▶ **Exercise description**: From the line with "- Constants: CHUNKS=4, so" to the line with "- Schedule: ids", retype every line exactly, including those two, and leave out the rest of the data below.

▶ **Data excerpts**:

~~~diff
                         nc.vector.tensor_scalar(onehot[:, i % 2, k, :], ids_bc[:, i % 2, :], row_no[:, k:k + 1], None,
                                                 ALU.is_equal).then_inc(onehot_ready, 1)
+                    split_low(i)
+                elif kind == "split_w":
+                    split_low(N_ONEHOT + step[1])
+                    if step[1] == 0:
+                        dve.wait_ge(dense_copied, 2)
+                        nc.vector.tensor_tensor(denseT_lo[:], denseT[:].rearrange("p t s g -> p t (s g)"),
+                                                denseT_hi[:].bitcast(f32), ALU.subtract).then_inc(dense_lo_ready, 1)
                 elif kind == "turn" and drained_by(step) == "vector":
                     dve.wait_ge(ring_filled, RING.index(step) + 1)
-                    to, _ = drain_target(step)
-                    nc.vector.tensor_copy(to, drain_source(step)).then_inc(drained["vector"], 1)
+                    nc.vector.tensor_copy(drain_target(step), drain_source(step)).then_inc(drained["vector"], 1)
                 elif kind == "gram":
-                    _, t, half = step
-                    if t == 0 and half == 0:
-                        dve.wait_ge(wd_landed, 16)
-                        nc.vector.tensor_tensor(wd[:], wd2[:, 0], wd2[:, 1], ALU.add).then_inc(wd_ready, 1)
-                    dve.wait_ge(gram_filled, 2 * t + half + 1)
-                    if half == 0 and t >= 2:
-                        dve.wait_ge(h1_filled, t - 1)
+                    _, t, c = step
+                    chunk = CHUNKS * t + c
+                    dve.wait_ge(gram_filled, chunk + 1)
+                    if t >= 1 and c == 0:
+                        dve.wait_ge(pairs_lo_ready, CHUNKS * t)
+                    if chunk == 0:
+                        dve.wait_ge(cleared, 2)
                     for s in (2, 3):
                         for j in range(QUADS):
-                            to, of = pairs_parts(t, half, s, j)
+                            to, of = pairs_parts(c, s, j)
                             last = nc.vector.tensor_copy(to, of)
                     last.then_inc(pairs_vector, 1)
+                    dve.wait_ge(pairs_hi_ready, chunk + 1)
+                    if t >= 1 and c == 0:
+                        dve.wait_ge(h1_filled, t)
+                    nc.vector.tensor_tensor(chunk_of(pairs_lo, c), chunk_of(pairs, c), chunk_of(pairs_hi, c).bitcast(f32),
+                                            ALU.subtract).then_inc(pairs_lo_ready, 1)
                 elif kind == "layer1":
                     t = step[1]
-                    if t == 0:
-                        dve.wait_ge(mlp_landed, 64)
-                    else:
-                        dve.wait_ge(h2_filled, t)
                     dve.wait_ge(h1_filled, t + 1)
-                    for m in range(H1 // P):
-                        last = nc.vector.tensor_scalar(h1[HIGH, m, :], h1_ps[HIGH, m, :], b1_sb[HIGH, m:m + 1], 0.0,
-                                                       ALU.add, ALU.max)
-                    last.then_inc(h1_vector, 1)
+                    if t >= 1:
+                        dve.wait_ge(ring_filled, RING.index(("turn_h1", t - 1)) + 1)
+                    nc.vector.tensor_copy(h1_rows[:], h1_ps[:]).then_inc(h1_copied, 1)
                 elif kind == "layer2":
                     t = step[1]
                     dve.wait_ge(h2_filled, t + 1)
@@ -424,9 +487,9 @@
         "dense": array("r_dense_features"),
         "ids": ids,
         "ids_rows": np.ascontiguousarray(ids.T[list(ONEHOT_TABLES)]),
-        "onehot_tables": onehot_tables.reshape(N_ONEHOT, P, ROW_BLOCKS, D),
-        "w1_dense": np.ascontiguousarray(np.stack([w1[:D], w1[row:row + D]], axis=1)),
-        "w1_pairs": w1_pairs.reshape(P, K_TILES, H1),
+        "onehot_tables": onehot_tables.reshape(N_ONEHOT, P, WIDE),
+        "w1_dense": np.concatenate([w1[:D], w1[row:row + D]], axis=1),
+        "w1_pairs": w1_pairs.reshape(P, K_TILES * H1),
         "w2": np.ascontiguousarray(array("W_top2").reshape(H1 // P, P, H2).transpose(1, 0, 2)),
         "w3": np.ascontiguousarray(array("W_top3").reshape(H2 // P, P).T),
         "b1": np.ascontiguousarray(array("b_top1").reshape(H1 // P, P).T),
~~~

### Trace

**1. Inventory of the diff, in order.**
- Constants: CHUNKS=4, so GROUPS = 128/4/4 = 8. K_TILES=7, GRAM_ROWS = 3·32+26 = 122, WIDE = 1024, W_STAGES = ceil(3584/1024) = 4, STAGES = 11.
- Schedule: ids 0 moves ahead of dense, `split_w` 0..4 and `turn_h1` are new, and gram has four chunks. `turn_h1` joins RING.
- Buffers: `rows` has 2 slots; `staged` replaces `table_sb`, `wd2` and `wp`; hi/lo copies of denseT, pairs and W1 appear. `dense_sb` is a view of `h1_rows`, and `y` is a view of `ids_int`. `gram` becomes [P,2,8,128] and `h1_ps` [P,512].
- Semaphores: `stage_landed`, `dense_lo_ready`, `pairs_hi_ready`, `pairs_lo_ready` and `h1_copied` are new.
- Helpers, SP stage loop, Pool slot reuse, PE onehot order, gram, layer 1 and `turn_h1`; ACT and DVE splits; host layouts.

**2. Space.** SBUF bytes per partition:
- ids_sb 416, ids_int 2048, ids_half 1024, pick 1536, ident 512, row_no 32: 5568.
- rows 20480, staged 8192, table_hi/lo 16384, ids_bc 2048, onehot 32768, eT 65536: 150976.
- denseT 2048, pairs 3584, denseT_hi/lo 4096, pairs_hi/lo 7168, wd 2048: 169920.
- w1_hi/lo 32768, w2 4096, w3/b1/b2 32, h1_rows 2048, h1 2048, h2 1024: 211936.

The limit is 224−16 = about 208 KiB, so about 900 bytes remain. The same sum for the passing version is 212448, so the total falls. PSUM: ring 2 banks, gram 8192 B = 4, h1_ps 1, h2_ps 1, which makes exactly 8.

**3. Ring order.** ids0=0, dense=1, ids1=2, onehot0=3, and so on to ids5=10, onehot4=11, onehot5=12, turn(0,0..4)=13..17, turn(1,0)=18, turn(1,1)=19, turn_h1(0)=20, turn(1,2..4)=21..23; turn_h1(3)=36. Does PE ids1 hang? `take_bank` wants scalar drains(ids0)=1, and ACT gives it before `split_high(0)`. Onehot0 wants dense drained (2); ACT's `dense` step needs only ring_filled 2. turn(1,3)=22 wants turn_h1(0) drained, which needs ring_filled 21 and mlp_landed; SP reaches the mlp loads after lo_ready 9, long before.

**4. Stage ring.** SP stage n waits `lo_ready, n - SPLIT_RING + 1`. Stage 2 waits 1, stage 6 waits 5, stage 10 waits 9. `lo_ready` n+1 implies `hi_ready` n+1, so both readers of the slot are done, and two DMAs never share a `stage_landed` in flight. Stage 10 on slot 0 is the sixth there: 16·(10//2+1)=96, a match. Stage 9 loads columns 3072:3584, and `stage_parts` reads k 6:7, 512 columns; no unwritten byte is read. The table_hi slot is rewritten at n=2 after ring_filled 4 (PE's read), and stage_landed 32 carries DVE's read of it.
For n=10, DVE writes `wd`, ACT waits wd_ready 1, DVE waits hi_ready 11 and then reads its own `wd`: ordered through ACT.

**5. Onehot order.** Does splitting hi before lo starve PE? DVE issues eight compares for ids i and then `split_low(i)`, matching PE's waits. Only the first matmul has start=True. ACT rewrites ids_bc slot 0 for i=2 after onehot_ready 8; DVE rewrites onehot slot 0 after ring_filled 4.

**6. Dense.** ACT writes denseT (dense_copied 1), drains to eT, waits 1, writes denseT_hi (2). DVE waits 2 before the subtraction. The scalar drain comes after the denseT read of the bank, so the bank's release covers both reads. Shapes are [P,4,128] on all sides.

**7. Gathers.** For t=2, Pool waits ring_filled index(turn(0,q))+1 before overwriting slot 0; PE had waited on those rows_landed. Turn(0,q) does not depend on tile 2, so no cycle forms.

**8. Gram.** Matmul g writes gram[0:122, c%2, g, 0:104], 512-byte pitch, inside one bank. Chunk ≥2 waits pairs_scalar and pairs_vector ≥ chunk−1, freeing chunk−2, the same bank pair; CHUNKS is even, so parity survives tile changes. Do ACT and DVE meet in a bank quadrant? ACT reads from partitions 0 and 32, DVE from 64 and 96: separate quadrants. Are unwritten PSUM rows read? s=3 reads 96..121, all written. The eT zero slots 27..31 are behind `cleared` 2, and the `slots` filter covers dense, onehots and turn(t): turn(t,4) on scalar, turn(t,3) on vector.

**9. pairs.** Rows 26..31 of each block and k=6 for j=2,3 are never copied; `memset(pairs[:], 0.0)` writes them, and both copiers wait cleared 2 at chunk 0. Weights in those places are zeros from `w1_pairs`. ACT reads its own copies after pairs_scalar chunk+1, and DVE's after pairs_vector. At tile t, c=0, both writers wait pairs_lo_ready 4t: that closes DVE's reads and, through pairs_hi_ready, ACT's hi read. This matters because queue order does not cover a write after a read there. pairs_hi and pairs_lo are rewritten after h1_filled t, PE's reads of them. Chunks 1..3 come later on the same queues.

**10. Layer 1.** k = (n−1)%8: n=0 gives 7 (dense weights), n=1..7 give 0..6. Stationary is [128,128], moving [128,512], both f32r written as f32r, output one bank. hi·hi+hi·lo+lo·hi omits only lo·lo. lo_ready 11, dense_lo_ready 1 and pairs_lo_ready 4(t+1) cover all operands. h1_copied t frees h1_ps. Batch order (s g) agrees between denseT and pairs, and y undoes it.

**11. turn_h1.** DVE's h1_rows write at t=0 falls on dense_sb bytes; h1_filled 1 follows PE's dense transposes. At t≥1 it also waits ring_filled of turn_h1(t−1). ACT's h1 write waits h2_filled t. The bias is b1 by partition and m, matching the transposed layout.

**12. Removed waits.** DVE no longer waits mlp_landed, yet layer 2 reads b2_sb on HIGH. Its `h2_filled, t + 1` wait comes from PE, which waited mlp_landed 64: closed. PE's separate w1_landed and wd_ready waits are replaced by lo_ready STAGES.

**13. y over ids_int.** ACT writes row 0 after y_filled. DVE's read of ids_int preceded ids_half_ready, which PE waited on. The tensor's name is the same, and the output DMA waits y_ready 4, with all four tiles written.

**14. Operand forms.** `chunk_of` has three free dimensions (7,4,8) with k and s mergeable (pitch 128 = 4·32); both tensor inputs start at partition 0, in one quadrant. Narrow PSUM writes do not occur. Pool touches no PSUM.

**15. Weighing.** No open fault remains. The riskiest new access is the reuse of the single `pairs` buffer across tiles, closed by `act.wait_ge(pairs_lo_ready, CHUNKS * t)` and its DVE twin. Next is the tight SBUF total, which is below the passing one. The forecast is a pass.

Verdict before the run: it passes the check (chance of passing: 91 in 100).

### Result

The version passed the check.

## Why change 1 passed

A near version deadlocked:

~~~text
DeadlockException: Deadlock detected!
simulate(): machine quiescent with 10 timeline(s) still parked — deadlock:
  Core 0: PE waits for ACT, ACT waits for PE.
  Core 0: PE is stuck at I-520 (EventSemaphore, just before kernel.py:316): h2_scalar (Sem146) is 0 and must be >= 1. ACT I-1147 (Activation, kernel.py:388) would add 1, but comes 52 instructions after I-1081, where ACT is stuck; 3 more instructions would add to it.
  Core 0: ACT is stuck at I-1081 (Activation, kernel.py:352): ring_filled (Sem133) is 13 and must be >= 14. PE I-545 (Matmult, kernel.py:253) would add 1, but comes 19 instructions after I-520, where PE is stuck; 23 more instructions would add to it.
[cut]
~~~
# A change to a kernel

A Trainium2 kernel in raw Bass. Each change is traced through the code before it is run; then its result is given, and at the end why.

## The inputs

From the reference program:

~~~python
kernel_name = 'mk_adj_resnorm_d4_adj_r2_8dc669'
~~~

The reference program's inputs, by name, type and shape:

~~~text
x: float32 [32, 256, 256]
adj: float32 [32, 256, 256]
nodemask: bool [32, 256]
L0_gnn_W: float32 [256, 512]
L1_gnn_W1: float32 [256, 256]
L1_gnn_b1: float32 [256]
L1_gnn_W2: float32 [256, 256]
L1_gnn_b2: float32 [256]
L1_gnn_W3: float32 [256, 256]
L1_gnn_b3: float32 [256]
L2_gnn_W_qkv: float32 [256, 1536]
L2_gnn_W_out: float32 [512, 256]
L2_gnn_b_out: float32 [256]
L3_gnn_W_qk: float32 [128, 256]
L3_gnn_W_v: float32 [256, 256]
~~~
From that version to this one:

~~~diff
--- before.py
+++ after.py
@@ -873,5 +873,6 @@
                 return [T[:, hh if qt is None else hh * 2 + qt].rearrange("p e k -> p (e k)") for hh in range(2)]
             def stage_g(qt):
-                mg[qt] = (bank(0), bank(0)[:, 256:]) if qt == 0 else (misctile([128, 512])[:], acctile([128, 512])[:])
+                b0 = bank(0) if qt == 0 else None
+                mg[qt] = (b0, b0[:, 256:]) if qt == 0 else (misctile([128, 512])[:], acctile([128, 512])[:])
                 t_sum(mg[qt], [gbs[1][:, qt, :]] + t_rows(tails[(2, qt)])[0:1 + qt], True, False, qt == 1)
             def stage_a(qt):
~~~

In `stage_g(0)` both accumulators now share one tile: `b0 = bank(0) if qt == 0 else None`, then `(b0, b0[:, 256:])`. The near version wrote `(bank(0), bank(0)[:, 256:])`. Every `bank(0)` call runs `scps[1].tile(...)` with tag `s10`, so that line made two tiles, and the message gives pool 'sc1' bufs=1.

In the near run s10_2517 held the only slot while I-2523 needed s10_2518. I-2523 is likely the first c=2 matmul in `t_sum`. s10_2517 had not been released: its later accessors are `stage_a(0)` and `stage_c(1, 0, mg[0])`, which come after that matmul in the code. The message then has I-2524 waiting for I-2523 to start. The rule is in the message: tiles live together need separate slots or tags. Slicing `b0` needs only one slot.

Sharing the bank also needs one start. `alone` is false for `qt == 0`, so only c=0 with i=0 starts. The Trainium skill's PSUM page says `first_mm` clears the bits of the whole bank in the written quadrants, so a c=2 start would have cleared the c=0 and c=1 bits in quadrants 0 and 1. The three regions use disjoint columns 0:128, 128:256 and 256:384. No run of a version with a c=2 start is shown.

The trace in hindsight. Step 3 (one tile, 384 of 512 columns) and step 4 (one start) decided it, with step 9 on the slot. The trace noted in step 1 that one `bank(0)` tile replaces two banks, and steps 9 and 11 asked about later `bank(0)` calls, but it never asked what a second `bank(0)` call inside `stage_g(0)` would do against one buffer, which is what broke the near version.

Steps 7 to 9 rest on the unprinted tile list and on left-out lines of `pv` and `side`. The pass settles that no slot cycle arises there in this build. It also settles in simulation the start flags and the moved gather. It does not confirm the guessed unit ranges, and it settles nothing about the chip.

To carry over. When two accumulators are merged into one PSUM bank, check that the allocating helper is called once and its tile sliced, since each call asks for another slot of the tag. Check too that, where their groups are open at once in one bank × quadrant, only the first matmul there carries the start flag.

▶ **Exercise response**:
- Constants: CHUNKS=4, so GROUPS = 128/4/4 = 8. K_TILES=7, GRAM_ROWS = 3·32+26 = 122, WIDE = 1024, W_STAGES = ceil(3584/1024) = 4, STAGES = 11.
- Schedule: ids 0 moves ahead of dense, `split_w` 0..4 and `turn_h1` are new, and gram has four chunks. `turn_h1` joins RING.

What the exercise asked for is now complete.